By Louie Stout
The next best thing to catching walleyes might be saugeye, a species that appears to be doing quite well in Cedar Lake in northwest Indiana.
Fingerlings were stocked there last year, and according to District Fisheries Biologist Courtney Weldon, they’re doing quite well. She and other fisheries folks surveyed the Lake County fishery, located southwest of Crown Point, Ind., last fall and found an abundance of young saugeye.
Saugeye is a hybrid cross between a walleye and a sauger. There is no size limit, but the bag limit is 6.

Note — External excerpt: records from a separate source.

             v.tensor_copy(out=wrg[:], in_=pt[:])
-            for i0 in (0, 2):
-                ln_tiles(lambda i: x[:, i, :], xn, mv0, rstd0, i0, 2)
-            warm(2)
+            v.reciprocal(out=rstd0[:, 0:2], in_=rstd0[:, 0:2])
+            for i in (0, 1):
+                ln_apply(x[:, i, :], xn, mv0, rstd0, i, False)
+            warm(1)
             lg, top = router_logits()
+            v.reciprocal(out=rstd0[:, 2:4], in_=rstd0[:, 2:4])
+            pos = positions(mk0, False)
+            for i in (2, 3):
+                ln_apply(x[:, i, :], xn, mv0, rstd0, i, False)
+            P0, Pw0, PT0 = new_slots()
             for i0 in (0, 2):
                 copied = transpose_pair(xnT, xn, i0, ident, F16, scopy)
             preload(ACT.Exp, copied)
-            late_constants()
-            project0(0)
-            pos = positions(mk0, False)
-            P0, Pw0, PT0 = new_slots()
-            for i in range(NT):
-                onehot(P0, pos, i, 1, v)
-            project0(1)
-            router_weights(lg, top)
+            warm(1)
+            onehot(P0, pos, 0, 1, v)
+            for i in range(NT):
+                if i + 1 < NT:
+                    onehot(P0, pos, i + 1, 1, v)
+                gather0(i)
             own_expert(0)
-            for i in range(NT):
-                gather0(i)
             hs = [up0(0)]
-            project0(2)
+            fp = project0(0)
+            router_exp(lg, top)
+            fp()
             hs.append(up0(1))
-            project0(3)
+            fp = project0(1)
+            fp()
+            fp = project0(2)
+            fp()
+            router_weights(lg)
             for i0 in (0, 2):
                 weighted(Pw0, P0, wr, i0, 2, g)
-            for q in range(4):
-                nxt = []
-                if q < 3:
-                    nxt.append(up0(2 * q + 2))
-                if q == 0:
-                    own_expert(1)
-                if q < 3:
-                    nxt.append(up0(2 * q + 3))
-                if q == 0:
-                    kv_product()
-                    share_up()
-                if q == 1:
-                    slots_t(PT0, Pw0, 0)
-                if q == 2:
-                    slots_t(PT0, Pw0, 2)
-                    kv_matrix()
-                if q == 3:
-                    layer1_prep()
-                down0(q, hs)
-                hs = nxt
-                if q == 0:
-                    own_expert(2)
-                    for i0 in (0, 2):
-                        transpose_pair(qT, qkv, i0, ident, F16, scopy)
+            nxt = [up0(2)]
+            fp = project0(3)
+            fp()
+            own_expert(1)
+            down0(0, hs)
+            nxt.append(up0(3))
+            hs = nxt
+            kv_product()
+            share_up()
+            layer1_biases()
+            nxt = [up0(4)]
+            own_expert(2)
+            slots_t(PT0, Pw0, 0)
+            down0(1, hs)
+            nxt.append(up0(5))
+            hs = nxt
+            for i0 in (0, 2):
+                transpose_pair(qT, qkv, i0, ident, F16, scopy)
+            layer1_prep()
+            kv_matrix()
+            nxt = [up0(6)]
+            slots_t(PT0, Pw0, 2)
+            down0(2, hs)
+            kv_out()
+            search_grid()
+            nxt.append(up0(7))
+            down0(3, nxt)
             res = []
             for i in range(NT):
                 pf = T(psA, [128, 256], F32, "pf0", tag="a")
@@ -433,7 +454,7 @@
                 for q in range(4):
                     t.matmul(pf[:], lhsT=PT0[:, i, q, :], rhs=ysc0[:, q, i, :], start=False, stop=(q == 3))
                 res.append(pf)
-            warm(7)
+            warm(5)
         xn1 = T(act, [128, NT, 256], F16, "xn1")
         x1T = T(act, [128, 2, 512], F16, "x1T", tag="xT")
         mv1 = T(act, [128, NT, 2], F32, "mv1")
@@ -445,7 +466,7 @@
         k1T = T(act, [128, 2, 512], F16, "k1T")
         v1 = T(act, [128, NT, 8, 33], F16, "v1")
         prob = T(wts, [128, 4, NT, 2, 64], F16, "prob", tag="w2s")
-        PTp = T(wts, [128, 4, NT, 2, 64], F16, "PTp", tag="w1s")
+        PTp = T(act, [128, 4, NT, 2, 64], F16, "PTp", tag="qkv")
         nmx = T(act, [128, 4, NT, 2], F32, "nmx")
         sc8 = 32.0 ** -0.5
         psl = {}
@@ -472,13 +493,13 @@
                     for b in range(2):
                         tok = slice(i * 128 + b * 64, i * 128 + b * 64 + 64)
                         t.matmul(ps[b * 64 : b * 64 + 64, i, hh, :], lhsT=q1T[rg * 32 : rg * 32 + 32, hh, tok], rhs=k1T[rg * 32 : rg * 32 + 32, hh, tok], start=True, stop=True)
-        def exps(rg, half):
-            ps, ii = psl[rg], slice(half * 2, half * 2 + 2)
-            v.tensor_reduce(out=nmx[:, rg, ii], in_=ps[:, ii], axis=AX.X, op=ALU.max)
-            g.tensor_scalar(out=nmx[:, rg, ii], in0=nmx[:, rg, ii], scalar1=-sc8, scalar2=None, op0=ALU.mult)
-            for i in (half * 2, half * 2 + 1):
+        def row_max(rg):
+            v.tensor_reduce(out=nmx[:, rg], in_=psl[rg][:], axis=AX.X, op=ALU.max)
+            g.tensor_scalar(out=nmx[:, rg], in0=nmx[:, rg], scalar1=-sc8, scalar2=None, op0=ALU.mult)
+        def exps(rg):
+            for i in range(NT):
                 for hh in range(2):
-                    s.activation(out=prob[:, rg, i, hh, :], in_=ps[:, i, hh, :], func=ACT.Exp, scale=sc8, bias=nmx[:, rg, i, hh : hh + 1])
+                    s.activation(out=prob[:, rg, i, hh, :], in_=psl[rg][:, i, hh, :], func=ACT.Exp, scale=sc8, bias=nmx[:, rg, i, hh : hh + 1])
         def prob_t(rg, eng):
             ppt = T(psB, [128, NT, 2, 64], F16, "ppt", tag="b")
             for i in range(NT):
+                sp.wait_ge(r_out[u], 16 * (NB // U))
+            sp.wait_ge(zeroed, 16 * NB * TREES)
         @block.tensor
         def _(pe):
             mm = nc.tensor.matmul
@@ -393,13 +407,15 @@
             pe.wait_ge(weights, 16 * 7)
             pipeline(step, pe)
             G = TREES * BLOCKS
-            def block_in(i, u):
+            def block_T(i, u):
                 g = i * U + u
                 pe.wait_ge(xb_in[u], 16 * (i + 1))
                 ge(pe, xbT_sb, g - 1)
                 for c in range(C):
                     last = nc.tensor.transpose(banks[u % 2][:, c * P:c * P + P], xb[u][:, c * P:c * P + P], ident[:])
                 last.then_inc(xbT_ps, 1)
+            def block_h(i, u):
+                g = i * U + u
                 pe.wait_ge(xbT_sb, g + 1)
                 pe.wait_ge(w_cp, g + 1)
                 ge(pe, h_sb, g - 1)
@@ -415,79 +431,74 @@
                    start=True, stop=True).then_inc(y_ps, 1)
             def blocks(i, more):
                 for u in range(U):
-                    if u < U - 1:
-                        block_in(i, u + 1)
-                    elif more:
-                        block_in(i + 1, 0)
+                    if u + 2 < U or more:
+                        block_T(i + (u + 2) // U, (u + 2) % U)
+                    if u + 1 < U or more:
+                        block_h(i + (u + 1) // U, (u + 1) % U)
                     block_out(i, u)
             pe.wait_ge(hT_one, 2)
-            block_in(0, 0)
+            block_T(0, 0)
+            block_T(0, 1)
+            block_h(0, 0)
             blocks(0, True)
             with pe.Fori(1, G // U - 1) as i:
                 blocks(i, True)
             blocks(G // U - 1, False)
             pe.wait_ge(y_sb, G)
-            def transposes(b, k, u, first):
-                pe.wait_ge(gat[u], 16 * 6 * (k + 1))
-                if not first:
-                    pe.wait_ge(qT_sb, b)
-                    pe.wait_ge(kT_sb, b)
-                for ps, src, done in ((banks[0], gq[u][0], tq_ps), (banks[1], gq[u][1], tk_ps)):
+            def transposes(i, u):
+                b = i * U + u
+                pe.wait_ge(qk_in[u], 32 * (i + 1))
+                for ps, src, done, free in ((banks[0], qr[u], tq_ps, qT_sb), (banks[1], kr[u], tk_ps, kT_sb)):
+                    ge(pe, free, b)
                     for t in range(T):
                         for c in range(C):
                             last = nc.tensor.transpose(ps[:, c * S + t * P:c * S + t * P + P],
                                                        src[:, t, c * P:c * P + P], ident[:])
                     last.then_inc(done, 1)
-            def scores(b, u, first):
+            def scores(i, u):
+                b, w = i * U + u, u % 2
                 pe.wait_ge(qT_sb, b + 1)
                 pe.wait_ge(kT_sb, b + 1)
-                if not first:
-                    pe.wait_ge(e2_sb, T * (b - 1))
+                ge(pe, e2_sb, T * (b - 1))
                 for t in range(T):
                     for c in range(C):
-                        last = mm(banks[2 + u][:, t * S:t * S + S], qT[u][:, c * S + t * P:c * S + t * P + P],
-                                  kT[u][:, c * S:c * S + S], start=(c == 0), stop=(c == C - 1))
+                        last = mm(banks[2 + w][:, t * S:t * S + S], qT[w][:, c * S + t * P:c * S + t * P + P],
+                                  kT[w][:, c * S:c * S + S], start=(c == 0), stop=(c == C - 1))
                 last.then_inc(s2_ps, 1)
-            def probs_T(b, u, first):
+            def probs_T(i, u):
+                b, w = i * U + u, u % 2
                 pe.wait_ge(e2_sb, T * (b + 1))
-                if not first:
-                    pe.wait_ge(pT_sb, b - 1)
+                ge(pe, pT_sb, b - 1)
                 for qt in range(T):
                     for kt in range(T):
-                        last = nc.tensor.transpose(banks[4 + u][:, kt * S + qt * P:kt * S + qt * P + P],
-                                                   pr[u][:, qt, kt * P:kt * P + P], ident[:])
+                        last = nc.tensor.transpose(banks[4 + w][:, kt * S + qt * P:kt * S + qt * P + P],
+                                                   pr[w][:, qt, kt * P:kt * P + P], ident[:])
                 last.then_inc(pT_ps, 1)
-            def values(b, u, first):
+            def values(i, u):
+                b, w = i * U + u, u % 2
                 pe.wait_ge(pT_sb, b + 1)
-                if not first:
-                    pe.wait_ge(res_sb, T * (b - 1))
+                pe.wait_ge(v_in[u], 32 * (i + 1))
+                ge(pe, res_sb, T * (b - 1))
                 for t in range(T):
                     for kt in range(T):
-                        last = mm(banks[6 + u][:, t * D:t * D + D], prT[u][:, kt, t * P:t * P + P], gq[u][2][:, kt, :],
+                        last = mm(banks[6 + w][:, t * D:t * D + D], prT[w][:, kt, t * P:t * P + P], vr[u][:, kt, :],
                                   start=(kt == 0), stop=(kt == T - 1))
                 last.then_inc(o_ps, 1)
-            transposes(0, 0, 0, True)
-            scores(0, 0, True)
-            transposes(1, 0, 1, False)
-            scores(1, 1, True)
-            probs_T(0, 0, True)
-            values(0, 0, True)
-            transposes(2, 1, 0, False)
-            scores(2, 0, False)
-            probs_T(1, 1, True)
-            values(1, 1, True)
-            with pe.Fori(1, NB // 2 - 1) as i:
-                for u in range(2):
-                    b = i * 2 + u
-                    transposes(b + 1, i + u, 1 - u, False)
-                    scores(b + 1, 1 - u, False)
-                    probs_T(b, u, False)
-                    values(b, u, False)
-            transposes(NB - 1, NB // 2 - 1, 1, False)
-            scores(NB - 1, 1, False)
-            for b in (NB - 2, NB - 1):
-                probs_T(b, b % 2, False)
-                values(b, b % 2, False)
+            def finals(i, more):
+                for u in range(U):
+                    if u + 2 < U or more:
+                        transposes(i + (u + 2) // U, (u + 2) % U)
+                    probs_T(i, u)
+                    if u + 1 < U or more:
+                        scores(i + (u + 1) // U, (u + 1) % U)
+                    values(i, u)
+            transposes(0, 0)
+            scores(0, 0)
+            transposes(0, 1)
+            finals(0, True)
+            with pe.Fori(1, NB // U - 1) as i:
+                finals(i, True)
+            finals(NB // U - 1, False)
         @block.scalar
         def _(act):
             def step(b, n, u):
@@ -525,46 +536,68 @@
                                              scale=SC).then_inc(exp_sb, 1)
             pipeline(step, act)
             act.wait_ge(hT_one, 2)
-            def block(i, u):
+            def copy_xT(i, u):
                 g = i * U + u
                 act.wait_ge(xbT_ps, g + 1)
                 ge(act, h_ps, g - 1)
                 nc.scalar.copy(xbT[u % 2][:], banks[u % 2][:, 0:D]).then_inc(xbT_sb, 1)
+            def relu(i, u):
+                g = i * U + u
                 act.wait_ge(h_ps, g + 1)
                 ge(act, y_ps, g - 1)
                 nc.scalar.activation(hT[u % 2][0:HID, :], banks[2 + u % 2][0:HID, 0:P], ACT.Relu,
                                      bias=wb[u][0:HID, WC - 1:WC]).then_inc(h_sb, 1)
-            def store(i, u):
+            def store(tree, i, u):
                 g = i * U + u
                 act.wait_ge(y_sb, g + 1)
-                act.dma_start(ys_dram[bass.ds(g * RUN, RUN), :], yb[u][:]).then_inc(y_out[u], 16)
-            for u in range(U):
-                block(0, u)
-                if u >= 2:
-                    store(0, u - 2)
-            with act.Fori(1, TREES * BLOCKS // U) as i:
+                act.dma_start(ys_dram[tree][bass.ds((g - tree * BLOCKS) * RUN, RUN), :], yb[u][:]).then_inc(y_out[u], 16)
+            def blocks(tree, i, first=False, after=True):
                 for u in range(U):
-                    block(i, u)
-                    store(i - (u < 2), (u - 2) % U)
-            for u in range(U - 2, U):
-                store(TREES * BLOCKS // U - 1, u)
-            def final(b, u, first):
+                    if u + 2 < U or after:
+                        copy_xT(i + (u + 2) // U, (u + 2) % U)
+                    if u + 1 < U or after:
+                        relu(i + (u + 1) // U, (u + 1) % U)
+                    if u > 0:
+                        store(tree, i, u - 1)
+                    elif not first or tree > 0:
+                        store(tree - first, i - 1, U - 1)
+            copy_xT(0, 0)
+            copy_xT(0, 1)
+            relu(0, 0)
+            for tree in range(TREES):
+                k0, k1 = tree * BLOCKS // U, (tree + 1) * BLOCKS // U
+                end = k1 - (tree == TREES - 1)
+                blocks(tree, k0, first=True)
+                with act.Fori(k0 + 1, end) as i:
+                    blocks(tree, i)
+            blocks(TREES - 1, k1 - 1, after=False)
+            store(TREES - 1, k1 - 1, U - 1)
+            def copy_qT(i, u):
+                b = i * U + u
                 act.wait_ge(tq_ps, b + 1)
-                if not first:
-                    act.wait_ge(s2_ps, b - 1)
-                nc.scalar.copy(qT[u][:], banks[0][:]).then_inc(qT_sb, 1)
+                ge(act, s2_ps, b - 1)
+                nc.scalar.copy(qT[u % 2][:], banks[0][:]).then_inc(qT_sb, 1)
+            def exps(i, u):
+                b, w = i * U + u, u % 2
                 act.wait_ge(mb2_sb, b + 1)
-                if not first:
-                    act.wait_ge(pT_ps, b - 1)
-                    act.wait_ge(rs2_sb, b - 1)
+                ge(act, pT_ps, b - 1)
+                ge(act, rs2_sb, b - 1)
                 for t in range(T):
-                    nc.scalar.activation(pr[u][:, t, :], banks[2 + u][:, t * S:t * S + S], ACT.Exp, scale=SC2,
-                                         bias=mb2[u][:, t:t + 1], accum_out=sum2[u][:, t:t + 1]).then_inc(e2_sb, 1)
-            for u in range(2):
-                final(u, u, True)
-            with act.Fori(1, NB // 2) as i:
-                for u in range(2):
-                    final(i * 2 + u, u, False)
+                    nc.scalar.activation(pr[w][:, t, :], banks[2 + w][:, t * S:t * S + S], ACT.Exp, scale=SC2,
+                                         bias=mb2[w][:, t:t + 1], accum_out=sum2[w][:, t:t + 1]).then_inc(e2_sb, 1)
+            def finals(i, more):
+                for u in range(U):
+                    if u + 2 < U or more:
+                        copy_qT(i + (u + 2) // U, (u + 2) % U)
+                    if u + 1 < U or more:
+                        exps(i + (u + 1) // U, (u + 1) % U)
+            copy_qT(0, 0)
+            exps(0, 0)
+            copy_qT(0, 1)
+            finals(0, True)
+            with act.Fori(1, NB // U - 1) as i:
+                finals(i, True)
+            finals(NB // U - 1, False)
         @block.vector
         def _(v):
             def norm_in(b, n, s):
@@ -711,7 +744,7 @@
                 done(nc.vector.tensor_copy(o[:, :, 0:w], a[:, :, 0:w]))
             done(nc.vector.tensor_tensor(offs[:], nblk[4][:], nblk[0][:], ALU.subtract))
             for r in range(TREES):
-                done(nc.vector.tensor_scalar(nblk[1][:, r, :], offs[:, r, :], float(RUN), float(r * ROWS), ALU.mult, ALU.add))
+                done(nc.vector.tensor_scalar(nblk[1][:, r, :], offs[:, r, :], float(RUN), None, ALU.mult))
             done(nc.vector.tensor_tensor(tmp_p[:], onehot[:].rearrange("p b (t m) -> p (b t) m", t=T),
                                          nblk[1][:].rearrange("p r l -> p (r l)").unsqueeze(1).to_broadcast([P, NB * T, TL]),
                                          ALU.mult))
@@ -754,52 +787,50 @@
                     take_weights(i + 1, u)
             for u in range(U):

“They went in measuring about an inch and half (76,675 of them) last spring and the ones we saw in the fall averaged 10.3 inches,” she said. “We saw a great return (survival).”
That didn’t seem to be the case for 3,163 surplus walleyes that were stocked in the fall of 2024.
“We never saw one of those fish,” she said. “It was shocking, but we did capture four older walleyes that were not fish we planted.”
However, she noted, the lake is very difficult for biologists to electro-fish because there is no weed edge on the 1,750-acre lake. Cedar has a maximum depth of 16 feet and averages about 8 feet deep. Also, the walleyes could have been in deeper water when they were there. She plans to go back again this fall to re-survey the lake.
She says the saugeye results could lead to more stocking. The lake has an abundance of forage for them to eat.
“Saugeye can tolerate the shallower and hotter water found in that body of water,” sha said.